На лице Семенюка появилось такое выражение, словно он решал непосильную умственную задачу. Ожидая ответа, Степан Степанович про себя отметил, что врачи-психиатры, давая заключение о невменяемости Семенюка, по всей вероятности, не ошиблись.

- Да, да, да! - вдруг радостно закивал головой Семенюк. - Приходилось, дорогой мой, приходилось устранять неисправность. Не так давно, будучи у Лидочки, я помог механикам найти фазу. В бытность мою на кафедре электросварки подобные повреждения умели устранять даже студенты-третьекурсники, - и Семенюк с упоением окунулся в теоретические рассуждения.

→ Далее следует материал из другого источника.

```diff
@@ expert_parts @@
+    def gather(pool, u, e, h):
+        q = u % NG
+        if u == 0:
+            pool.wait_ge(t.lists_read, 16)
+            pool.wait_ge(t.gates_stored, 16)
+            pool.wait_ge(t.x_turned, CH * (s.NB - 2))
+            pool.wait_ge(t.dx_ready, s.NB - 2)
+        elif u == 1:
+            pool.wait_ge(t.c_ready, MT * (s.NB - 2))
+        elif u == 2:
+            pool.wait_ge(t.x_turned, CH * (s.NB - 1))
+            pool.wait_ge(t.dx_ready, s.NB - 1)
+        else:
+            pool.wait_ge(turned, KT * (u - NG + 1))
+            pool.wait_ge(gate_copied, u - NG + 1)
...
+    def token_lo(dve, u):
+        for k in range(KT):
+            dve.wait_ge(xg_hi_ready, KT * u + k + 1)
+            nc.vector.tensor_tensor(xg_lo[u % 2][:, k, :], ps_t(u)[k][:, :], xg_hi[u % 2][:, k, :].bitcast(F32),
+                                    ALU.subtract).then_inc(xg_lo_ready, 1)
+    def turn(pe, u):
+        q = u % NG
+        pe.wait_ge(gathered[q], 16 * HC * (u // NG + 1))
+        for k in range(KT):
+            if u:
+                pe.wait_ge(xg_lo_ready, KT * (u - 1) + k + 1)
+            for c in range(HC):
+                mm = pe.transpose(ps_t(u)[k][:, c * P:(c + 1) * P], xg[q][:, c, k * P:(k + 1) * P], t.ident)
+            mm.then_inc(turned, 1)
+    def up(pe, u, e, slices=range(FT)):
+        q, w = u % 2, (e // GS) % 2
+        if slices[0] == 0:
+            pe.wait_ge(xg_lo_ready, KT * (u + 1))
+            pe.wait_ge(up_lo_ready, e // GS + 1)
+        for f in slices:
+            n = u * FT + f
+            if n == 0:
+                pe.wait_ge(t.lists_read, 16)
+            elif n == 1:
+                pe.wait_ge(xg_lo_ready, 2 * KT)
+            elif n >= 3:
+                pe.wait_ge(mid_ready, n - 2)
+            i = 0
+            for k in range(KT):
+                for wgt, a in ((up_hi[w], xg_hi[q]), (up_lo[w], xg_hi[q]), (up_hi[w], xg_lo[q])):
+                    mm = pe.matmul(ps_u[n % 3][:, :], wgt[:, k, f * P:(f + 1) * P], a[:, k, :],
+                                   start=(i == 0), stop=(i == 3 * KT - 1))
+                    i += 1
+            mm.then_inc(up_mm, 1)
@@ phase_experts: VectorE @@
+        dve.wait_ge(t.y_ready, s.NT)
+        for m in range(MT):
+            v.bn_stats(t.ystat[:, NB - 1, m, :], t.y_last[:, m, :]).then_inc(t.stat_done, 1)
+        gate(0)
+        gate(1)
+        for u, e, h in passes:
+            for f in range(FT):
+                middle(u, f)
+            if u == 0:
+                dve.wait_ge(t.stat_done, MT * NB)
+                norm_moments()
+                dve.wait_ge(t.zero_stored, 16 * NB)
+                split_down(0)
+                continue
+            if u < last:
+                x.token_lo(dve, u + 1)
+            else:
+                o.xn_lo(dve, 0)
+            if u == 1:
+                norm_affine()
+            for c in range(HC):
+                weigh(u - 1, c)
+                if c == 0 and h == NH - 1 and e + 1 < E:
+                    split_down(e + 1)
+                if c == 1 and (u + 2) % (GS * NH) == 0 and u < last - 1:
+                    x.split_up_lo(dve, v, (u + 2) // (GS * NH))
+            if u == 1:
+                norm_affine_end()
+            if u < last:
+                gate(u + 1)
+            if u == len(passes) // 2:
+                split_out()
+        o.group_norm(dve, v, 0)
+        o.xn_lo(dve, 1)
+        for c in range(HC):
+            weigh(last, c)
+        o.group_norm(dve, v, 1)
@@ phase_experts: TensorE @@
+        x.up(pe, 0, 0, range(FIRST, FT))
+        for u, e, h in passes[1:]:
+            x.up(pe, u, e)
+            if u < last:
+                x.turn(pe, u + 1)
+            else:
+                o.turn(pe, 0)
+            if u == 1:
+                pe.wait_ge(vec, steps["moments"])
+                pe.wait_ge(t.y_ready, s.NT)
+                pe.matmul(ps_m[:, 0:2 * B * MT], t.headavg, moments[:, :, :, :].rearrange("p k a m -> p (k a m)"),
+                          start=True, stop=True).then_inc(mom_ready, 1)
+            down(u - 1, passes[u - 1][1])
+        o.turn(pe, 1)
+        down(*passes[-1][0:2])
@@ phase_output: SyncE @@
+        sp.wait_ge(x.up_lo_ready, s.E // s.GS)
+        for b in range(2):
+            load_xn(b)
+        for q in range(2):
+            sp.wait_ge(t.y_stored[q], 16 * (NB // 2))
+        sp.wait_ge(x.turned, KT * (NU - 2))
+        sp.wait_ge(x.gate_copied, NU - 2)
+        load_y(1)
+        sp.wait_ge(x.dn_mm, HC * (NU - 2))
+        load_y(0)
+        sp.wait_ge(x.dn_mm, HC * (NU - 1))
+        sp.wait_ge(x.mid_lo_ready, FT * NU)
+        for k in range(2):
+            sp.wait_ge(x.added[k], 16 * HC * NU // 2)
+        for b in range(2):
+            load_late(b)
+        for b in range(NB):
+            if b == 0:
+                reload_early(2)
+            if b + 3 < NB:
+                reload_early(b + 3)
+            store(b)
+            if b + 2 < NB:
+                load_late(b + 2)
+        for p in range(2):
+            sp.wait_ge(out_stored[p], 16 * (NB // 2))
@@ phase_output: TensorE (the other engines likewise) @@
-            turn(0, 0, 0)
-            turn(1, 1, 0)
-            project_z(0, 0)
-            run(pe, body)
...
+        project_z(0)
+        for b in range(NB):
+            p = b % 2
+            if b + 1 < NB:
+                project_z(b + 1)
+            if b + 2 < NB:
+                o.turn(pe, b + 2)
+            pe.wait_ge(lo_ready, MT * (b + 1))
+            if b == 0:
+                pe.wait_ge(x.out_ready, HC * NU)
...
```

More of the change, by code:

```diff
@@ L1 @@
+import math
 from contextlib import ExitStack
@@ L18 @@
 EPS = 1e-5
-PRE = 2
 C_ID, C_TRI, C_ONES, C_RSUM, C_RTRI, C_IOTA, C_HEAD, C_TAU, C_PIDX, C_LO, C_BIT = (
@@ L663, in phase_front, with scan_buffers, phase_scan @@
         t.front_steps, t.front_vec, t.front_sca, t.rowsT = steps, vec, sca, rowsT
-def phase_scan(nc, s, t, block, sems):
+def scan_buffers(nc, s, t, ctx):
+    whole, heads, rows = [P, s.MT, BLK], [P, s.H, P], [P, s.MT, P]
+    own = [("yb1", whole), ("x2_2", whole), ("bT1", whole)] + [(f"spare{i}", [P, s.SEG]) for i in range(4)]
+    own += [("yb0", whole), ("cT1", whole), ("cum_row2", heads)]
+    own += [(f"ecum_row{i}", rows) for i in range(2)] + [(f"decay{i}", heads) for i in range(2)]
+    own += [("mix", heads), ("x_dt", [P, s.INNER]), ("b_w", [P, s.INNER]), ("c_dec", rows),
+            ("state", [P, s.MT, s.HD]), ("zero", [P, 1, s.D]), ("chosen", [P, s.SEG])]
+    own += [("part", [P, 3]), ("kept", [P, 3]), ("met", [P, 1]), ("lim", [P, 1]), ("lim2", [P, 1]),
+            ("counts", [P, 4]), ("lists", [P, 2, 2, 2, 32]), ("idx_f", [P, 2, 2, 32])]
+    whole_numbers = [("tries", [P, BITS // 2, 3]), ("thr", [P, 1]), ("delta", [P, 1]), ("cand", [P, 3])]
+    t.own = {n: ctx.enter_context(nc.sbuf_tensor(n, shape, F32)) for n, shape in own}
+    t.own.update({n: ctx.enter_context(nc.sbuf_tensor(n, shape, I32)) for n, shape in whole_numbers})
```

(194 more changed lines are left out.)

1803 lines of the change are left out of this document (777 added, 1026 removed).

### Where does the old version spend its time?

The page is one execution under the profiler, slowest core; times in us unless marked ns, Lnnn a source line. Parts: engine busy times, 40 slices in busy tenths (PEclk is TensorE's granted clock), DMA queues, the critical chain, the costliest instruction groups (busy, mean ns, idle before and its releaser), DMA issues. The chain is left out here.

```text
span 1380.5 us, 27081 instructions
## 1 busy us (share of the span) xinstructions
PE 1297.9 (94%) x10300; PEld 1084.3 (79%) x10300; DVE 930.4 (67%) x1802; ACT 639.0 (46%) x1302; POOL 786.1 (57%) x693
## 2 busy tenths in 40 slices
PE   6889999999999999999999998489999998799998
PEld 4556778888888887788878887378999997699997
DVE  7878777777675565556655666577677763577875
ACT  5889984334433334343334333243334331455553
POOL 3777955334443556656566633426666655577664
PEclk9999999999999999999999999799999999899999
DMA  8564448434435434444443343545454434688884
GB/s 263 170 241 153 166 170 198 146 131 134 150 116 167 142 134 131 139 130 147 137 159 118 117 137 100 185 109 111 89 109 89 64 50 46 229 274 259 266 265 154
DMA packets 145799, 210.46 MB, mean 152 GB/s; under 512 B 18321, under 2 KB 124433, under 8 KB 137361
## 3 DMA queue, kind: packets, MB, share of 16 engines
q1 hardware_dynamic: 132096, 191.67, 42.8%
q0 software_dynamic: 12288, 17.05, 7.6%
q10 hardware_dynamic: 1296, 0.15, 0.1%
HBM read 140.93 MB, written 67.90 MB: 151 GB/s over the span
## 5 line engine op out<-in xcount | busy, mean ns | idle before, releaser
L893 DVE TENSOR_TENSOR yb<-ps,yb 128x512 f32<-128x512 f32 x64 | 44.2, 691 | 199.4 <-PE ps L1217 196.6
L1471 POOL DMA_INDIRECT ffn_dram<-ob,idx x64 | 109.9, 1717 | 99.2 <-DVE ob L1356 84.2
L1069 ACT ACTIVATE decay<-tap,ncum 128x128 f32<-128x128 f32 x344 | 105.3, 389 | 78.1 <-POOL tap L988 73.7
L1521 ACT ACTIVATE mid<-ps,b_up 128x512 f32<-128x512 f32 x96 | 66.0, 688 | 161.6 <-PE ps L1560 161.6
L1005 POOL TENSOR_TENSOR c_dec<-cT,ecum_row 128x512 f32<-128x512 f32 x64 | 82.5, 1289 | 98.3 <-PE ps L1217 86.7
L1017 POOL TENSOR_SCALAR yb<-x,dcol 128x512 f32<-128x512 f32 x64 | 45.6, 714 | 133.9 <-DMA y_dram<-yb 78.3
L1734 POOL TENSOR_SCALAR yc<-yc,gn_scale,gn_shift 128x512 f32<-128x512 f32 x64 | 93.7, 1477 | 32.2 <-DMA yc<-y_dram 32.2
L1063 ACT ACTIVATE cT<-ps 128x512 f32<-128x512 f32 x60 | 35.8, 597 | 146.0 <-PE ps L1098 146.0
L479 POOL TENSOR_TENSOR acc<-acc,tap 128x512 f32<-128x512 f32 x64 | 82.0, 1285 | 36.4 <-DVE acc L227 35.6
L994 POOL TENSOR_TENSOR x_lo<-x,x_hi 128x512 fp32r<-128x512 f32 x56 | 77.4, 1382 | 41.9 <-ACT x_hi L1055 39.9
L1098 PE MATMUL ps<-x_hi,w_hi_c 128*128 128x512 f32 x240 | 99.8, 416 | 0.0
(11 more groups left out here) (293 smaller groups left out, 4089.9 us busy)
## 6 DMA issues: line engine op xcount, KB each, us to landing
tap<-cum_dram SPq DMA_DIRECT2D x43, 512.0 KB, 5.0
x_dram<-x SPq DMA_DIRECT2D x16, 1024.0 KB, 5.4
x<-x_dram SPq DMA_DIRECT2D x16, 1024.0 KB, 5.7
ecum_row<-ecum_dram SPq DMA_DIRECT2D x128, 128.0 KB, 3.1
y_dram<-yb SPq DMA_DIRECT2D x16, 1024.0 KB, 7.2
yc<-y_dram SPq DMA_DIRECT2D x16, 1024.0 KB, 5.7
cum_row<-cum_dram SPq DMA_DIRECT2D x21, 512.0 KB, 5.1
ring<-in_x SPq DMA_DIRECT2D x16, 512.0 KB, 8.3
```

- Николай Петрович, - прервал его Стуков и показал на часы, - у меня время ограничено.

Семенюк замолк, несколько секунд удивленно смотрел на Степана Степановича и устало проговорил:

- Какая жалость… Уходите? Позвольте вас проводить. - Нет, нет, - Степан Степанович предупреждающе поднял ладони. - Не нарушайте запрет племянника.

- Да, мой дорогой, да… - Семенюк вздохнул и опустил голову на грудь. - Отвратительная штука - одиночество. Безмерно благодарен вам за содержательную беседу, - почти шепотом проговорил он.